Run an agent (worker pool)

swarm (agent) stages run on workers, not in pond. This guide attaches a pool. (Builtin/shell/noop stages need none — skip this unless you’re running agents.)

How it fits together

An orchestrator (swarm serve) pairs with pond once, then polls /v1/orch for jobs and relays results back. Pond never dials out to it — so the pool can be anywhere.
Workers (swarm worker) register with the orchestrator, claim jobs, and run each agent in the sandbox the stage declared.

The worker tool lives in this repo under ../../swarm/; it’s stdlib-only Python you copy to a worker host.

A pool is one orchestrator + its workers, and you can run several at once (e.g. a trusted in-house pool plus per-tenant BYO pools). For how this fits the overall deployment — what runs where and how many — see Concepts → What you deploy.

1. Pair an orchestrator

The orchestrator needs a one-time pairing code and pond’s URL, then it self-configures:

cd swarm
python swarm.py pair        # redeems a pairing code → writes backend-handle.json
python swarm.py serve --bind 127.0.0.1:8080 --token POOL_SECRET --state-dir ./swarm-state

serve reads the paired backend handle and starts polling pond. (--help lists the pair flags; bind loopback and terminate TLS in front, or use --insecure-no-tls only on a trusted overlay.)

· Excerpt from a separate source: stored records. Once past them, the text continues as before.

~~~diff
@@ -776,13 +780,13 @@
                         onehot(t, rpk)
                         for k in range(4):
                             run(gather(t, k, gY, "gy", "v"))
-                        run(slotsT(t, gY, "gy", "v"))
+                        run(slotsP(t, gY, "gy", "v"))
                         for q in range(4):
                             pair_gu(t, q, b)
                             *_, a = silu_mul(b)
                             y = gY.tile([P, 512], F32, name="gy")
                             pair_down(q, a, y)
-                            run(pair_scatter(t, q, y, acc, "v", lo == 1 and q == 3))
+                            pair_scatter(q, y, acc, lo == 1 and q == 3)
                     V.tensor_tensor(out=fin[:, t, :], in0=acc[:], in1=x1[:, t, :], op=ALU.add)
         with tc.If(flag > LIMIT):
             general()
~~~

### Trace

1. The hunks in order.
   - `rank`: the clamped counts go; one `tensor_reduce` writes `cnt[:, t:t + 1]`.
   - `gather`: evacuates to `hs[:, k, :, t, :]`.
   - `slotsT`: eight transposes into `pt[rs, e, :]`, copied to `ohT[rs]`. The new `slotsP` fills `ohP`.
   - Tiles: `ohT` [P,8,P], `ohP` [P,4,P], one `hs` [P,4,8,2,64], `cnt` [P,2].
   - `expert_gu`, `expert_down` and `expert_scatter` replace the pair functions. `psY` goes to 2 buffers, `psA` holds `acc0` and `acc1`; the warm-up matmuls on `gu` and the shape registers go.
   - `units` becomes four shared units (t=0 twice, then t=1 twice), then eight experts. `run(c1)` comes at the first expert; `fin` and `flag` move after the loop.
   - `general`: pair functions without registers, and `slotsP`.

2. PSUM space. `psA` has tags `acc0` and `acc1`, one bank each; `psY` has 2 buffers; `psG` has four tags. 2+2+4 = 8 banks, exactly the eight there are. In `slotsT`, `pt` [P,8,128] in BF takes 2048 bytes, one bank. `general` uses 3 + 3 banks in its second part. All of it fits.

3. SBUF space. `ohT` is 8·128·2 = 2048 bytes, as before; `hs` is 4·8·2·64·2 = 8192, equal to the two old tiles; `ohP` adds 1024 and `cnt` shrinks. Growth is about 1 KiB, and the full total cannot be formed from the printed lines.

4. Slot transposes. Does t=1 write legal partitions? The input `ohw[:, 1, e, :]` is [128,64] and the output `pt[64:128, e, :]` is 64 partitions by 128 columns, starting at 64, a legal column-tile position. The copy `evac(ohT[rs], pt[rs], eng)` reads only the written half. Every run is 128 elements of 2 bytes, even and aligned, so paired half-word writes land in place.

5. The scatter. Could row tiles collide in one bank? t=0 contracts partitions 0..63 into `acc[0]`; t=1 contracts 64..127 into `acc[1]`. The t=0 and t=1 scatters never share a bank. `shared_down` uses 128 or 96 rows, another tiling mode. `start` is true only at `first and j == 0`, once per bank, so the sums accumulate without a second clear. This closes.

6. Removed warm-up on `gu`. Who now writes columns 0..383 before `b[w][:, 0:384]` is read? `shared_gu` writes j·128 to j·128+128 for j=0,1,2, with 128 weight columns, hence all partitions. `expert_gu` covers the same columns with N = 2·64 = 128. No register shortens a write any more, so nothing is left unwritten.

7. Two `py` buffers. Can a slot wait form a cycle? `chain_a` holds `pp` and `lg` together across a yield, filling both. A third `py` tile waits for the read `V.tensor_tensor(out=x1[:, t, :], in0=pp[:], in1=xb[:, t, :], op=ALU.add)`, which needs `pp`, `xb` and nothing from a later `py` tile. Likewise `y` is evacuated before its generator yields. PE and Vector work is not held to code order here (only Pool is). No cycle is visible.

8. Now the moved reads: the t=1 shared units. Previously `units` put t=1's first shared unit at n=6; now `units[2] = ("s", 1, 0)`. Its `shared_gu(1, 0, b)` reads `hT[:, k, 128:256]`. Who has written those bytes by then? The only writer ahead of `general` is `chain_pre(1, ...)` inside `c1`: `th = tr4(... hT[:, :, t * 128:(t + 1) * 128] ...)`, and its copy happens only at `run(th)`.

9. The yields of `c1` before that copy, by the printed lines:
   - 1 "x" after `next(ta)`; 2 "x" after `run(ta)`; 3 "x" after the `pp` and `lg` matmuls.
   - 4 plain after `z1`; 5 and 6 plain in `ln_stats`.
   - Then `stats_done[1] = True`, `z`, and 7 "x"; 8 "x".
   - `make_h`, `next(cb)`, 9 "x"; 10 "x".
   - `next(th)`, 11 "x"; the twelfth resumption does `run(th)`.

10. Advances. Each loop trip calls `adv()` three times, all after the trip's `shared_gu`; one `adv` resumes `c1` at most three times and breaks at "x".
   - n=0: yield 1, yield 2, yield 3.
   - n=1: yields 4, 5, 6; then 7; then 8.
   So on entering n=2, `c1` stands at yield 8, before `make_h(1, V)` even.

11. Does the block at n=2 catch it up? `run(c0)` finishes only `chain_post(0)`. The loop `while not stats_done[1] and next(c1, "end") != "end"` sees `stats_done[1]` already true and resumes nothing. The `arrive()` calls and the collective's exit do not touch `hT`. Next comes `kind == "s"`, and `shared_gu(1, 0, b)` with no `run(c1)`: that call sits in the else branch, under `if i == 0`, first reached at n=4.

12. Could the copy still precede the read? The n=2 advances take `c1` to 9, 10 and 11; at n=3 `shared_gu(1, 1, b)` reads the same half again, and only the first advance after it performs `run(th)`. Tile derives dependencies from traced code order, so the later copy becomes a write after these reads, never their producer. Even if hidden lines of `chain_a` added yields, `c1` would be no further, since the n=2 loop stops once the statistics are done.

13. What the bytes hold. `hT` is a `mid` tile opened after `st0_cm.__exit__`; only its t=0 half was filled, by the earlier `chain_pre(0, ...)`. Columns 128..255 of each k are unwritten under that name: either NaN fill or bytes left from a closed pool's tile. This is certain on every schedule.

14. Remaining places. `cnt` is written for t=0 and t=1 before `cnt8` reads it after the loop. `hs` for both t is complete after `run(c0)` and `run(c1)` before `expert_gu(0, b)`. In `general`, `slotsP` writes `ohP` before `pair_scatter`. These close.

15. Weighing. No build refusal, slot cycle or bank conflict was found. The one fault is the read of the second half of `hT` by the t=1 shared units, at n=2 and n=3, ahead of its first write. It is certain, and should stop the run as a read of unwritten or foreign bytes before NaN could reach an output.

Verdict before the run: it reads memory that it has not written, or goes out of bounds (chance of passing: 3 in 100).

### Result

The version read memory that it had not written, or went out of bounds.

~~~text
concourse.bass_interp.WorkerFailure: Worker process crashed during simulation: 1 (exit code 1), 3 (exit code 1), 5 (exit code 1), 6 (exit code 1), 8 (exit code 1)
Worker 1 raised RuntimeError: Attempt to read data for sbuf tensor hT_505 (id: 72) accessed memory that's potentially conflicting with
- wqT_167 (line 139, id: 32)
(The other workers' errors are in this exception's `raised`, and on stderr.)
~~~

Where do pairing & enrollment codes come from? You mint them from pond’s operator API — POST /v1/admin/pool/pairing-codes and …/enrollment-codes (and there’s a read-only …/pool/orchestrators + …/pool/workers view). See Set up an agent for the full walk-through, including registering the harness/model/credential a stage needs.

2. Attach workers

python swarm.py worker \
  --orchestrator http://orch.lan:8080 \
  --enroll-code CODE \
  --tags pool:trusted,repo:acme \
  --capabilities harness.codex,sandbox.firecracker \
  --repo-root /srv/checkouts \
  --concurrency 2

—tags decide where jobs may land (subset-matched against a stage’s required tags): pool:trusted / pool:byo, tenant:<id>, deployment shards like repo:acme.
—capabilities decide what the worker can do (glob-matched): harness.* (which agent CLI), sandbox.* (which isolation backend). A worker only keeps a sandbox.<backend> capability it can actually enforce.
Install cryptography on the worker (uv sync in swarm/, or pip install cryptography) so it can unseal credentials/bundles and sign results. Without it the worker still runs, but can’t do sealed delivery or attestation.

Match the worker’s tags/capabilities to what your stages request (see Sandbox a run and Author a workflow) — a job with no matching worker stays queued (fail-closed), it never runs somewhere unsuitable.

3. Agents, models, credentials

A swarm stage resolves a harness (which CLI), a model, and a credential. These are configured through the same operator console noted above; pond seals the chosen credential to the claiming worker at dispatch (see specs/model-credentials).

Operating

swarm.py status / jobs / cancel / evict manage a running pool (run with --help). The pool protocol itself is specced in specs/worker-pool-protocol.